How Does Impaired Brain Function Affect Cognitive Abilities in Parkinson’s Patients?

New Delhi, May 5 (NationPress) Researchers at the Indian Institute of Technology (IIT) Bombay have conducted a groundbreaking study revealing how disrupted brain activity influences cognitive abilities in individuals with Parkinson’s disease.

The research focused on the altered processing of rewards in Parkinson’s patients, aiming to understand the reasons behind their lack of motivation and compromised decision-making skills.

Parkinson’s disease is a neurodegenerative condition that primarily leads to symptoms such as tremors, muscle rigidity, and slowness of movement. However, many patients also experience a diminished sense of pleasure and motivation, which is linked to reduced levels of the dopamine hormone.

Dopamine, often referred to as the ‘feel-good’ hormone, is typically released during enjoyable activities or when rewards are received.

The deficiency of dopamine in Parkinson’s patients results in altered brain function and disrupted reward processing—the brain's capacity to recognize, appreciate, and respond to rewarding stimuli.

To explore reward processing, the research team utilized brain signals.

The findings indicated that reward positivity was significantly lower in patients with Parkinson’s, suggesting that their brains are less efficient at processing rewards. Reward positivity plays a crucial role in cognitive functions like attention, learning, and emotional responses.

Moreover, dopamine therapy did not succeed in restoring reward positivity.
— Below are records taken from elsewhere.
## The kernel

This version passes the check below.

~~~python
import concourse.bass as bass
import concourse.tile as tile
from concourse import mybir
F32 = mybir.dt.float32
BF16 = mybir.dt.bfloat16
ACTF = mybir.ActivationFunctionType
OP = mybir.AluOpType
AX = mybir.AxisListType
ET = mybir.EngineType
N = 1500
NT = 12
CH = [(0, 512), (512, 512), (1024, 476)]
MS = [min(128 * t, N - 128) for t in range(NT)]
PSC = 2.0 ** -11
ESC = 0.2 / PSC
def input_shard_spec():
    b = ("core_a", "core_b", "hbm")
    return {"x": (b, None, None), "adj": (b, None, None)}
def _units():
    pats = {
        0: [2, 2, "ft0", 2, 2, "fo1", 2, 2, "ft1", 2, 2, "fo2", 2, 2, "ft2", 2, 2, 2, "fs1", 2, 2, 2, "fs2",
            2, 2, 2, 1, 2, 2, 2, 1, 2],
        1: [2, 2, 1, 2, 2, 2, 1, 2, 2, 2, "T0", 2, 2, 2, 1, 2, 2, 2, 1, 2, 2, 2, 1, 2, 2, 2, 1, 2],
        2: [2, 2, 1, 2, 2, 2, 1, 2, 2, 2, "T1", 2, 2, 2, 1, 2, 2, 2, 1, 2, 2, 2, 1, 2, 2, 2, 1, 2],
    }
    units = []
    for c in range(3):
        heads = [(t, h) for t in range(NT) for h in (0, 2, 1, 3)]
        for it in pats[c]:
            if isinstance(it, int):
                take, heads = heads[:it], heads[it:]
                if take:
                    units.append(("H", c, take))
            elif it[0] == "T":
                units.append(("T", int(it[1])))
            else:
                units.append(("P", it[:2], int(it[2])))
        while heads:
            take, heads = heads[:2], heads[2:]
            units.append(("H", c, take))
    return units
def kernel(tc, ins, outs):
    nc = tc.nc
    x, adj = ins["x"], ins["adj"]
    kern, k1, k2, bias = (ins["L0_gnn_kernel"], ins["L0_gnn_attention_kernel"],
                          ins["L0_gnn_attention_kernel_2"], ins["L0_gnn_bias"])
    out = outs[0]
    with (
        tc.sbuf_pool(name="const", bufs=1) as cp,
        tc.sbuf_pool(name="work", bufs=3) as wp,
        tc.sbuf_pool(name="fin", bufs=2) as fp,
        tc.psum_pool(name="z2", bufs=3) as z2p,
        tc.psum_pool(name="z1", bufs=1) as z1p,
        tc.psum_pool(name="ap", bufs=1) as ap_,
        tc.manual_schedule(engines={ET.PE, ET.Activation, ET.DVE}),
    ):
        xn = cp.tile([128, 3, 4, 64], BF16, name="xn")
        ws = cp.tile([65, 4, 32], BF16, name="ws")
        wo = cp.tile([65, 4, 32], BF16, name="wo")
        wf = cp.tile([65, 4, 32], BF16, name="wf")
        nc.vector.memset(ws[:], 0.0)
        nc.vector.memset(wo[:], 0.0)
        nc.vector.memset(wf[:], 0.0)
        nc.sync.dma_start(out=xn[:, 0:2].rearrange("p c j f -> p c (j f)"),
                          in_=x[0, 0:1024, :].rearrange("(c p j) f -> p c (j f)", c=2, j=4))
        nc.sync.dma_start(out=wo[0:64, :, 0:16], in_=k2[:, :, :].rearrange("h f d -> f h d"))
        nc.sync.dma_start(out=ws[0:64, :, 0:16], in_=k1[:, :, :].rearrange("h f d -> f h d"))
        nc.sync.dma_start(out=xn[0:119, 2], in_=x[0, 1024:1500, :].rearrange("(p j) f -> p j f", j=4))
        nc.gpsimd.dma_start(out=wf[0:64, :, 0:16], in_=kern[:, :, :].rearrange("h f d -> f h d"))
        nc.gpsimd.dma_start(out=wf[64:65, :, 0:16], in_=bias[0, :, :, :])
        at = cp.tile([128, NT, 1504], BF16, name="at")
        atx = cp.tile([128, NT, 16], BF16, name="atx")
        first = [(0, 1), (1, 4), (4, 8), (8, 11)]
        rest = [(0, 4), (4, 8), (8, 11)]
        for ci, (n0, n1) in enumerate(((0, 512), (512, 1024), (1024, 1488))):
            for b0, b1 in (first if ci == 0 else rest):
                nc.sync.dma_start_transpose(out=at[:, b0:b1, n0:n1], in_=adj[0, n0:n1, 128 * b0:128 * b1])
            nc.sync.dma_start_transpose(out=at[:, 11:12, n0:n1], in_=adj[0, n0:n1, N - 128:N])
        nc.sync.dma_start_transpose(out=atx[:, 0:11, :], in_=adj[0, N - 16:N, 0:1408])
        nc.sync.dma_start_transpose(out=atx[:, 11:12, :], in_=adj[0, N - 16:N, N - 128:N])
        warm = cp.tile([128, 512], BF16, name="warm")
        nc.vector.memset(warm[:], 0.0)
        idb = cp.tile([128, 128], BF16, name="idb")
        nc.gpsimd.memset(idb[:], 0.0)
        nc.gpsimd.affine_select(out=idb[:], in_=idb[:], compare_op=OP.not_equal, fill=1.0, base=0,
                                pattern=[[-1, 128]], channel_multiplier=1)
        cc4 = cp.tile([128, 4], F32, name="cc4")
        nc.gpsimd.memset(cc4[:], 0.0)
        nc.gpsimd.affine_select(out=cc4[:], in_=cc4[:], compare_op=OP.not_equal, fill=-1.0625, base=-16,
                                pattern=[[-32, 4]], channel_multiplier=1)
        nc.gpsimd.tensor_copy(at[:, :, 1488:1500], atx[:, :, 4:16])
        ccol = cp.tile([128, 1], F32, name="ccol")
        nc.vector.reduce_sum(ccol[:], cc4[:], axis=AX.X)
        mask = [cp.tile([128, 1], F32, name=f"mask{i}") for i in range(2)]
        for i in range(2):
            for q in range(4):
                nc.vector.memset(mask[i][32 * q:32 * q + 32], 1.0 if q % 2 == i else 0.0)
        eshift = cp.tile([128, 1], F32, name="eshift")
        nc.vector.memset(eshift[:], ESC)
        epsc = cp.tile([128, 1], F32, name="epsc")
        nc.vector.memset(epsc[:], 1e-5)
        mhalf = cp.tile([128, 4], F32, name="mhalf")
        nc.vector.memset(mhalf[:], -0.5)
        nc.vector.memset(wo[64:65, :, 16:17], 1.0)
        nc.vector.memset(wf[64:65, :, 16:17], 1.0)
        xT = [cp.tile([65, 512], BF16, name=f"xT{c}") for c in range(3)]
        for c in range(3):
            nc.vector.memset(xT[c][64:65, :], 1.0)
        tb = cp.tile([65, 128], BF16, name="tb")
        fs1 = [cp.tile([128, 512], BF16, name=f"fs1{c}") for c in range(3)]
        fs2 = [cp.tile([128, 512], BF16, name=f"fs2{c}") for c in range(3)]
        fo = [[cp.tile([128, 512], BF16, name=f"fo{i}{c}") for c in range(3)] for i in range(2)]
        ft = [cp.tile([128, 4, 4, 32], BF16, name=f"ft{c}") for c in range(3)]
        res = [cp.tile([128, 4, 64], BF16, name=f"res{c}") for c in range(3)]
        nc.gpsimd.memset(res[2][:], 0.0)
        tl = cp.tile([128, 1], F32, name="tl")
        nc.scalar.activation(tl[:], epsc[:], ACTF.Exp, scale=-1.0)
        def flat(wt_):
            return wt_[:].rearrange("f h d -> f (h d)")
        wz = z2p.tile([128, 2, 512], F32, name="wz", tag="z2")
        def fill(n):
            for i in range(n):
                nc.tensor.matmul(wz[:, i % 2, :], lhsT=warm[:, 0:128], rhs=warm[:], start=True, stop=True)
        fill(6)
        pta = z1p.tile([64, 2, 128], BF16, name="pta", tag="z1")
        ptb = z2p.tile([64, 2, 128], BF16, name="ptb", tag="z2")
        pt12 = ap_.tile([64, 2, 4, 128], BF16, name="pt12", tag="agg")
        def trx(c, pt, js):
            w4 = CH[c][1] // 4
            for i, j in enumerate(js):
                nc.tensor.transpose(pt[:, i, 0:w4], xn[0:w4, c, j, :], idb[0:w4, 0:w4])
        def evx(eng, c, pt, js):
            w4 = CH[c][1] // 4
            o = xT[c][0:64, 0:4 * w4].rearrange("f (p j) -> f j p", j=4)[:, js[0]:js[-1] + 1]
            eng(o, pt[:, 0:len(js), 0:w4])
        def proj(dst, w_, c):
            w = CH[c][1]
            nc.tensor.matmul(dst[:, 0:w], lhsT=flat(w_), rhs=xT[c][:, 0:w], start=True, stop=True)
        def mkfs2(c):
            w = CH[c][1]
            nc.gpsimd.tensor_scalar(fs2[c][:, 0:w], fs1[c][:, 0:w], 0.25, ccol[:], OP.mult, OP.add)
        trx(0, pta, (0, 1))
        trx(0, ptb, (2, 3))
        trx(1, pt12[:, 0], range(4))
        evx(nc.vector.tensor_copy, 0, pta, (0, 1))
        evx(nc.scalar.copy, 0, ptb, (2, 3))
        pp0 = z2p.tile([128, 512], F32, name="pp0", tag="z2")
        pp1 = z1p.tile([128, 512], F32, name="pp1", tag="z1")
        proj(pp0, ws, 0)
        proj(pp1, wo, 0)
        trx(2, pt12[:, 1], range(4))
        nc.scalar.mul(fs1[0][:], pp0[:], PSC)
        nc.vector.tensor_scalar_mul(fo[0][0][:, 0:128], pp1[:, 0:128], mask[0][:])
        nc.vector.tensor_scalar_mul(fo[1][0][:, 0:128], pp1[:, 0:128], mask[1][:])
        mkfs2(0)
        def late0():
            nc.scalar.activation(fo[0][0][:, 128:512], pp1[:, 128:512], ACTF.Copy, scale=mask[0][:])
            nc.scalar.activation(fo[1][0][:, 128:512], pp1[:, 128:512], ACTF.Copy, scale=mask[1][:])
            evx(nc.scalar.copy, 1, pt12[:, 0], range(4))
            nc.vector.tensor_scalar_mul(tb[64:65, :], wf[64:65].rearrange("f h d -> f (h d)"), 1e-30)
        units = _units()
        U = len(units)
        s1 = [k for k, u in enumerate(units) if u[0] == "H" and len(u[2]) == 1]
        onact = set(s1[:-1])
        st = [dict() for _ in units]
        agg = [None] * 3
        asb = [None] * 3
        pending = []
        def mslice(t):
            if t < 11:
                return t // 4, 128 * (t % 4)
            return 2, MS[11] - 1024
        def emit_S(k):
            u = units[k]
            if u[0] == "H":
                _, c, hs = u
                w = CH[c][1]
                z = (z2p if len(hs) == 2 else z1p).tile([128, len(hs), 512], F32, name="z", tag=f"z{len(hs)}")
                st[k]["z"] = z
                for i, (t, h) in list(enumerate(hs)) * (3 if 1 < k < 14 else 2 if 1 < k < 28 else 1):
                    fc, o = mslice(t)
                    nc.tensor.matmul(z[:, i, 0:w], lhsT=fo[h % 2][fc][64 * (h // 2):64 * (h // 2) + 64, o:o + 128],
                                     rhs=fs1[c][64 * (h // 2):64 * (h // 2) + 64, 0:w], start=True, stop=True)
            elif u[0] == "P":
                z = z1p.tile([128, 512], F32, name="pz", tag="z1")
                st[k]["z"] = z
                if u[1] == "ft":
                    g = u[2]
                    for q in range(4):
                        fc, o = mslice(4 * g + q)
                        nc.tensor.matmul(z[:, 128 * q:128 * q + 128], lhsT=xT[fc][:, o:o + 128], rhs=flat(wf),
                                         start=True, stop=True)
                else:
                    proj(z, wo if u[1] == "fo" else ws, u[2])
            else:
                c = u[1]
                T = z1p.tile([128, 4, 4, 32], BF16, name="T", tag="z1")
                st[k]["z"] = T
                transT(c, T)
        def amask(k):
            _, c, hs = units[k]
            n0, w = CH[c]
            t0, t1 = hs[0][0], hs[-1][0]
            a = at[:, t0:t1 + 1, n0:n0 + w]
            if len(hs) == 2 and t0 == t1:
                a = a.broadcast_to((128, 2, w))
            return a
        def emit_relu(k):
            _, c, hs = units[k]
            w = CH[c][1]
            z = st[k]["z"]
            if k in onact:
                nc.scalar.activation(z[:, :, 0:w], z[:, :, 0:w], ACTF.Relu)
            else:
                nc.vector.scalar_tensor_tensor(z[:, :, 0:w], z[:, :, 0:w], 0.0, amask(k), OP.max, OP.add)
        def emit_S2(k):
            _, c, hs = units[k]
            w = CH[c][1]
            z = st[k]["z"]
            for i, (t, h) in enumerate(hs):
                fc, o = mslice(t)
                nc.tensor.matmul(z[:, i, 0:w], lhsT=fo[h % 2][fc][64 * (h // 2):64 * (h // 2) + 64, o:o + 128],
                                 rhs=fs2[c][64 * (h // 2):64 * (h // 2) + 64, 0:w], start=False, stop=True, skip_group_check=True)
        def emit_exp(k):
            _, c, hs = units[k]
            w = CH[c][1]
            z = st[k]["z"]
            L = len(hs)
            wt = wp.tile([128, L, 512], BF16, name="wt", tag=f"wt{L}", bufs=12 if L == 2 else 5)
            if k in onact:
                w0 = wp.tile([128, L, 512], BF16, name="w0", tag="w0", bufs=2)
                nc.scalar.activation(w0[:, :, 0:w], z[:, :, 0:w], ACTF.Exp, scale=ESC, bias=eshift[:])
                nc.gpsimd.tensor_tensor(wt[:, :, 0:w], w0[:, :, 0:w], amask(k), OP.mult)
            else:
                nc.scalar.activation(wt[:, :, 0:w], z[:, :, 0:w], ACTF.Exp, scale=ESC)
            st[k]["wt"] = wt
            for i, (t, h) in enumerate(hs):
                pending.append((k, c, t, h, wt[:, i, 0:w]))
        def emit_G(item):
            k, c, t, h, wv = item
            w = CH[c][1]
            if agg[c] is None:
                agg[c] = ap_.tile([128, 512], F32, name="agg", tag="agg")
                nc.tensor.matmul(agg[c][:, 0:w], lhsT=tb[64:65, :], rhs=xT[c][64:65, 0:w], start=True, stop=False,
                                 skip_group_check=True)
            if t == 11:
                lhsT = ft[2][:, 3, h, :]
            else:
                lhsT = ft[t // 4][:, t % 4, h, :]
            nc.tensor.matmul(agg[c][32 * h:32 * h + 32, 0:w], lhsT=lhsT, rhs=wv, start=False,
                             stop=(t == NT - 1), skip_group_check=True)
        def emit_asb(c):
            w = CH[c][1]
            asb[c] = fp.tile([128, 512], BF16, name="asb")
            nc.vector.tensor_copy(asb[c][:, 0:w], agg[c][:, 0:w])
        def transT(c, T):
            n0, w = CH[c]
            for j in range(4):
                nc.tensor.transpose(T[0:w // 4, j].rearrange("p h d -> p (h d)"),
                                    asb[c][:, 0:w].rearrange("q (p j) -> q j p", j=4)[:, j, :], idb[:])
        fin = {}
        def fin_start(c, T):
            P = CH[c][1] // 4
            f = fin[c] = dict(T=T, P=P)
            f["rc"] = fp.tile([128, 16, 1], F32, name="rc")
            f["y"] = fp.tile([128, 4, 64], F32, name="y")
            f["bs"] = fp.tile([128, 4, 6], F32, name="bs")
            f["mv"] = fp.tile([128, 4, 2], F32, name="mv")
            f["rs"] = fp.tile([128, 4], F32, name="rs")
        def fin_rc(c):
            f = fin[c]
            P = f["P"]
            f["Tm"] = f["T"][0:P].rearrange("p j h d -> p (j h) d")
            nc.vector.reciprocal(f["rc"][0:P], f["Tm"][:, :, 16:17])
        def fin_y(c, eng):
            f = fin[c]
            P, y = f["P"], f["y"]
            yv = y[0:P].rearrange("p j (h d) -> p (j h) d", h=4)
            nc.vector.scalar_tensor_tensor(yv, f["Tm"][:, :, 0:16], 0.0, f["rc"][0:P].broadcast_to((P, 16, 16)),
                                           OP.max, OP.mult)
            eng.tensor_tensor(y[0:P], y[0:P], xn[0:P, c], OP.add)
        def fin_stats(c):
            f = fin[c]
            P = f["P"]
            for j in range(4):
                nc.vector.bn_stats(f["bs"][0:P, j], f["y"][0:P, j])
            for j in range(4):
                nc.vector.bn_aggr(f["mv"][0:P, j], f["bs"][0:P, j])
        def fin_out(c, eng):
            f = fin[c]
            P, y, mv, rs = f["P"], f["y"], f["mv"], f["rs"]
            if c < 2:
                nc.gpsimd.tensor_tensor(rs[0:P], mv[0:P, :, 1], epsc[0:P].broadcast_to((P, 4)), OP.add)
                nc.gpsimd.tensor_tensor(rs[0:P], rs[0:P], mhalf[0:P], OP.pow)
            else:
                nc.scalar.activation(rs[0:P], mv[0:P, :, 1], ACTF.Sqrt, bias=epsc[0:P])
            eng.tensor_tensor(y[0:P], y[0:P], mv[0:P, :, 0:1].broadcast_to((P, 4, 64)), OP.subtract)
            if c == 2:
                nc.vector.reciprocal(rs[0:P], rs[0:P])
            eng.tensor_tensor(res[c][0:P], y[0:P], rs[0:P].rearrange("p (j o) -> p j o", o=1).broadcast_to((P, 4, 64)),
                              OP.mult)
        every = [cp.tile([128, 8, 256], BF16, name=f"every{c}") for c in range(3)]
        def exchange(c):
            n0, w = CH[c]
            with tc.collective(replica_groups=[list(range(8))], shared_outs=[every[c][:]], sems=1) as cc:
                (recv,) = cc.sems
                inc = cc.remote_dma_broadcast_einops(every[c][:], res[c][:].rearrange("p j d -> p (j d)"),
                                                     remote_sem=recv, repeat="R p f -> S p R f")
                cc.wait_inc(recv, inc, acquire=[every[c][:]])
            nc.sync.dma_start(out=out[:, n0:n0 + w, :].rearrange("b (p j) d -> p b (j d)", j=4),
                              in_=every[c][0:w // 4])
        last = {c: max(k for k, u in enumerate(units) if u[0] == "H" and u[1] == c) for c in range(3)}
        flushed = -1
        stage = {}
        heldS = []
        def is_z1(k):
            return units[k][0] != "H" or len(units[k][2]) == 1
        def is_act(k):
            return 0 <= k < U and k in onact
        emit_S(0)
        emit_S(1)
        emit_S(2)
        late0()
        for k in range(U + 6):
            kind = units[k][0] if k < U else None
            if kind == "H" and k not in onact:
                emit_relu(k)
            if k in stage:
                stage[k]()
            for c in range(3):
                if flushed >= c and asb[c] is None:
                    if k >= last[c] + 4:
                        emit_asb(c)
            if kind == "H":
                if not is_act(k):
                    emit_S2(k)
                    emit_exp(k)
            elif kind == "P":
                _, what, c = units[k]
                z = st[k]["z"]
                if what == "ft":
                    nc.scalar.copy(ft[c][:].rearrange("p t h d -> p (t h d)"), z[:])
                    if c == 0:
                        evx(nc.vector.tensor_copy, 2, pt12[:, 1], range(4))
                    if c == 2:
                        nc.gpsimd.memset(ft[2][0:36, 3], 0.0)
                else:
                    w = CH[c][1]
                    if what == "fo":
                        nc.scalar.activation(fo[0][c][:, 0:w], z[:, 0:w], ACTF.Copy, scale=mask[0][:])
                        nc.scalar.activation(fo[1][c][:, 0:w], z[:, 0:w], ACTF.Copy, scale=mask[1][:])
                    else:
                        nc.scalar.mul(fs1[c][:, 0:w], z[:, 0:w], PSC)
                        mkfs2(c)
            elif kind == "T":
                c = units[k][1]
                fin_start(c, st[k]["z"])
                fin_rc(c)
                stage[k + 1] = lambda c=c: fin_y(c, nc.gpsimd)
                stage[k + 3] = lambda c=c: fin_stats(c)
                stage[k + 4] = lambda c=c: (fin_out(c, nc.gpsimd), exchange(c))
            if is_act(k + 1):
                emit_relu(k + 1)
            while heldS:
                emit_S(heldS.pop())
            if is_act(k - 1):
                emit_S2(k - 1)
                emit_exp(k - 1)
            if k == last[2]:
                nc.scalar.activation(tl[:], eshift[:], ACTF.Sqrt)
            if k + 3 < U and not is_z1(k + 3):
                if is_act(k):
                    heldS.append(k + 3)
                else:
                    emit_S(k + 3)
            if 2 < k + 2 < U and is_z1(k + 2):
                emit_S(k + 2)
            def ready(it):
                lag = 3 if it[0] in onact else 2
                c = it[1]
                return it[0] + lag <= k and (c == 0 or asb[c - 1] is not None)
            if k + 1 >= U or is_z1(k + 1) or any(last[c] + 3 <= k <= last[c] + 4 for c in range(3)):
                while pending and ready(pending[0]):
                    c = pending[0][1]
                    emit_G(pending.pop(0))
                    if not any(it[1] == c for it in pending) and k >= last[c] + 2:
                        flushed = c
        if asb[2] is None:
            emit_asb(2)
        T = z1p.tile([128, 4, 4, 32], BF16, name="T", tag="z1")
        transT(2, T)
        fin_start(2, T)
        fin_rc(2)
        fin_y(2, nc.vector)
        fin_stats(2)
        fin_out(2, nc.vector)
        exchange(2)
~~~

“Under normal circumstances, the brain releases dopamine in short bursts following a reward, but in Parkinson’s, these bursts are less intense. While dopamine medication can replenish dopamine levels, it does not mimic the natural burst-like signals. This discrepancy may explain why dopamine alleviates motor symptoms but does not enhance cognitive functions such as reward processing,” explained Prof. Nivethida Thirugnanasambandam, who led the study at the Human Motor Neurophysiology and Neuromodulation Lab within the Department of Biosciences and Bioengineering.

“Thus, additional treatment strategies may be essential to address cognitive deficits in Parkinson’s,” she added.

The research team analyzed electroencephalography (EEG) data from 28 Parkinson’s patients and 28 healthy controls while they engaged in a reward-based learning task.

EEG recordings were taken from Parkinson’s patients both before and after receiving dopamine medication (ON condition). This comparative approach allowed researchers to assess the impact of dopamine treatment on reward processing.

Additionally, the analysis revealed that Parkinson’s patients exhibited reduced theta-gamma synchronization, leading to inefficient communication between brain regions responsible for processing rewards and utilizing that information for goal-directed behavior. This disruption may explain the observed lack of motivation and impaired decision-making in Parkinson’s patients.

The synchronization of theta and gamma waves is essential for cognitive functions such as reward processing and goal-oriented behavior.

While dopamine medication partially restored theta-gamma synchronization, this discovery underscores the potential of theta-gamma coupling as a biomarker for assessing impairments in reward mechanisms among Parkinson’s patients.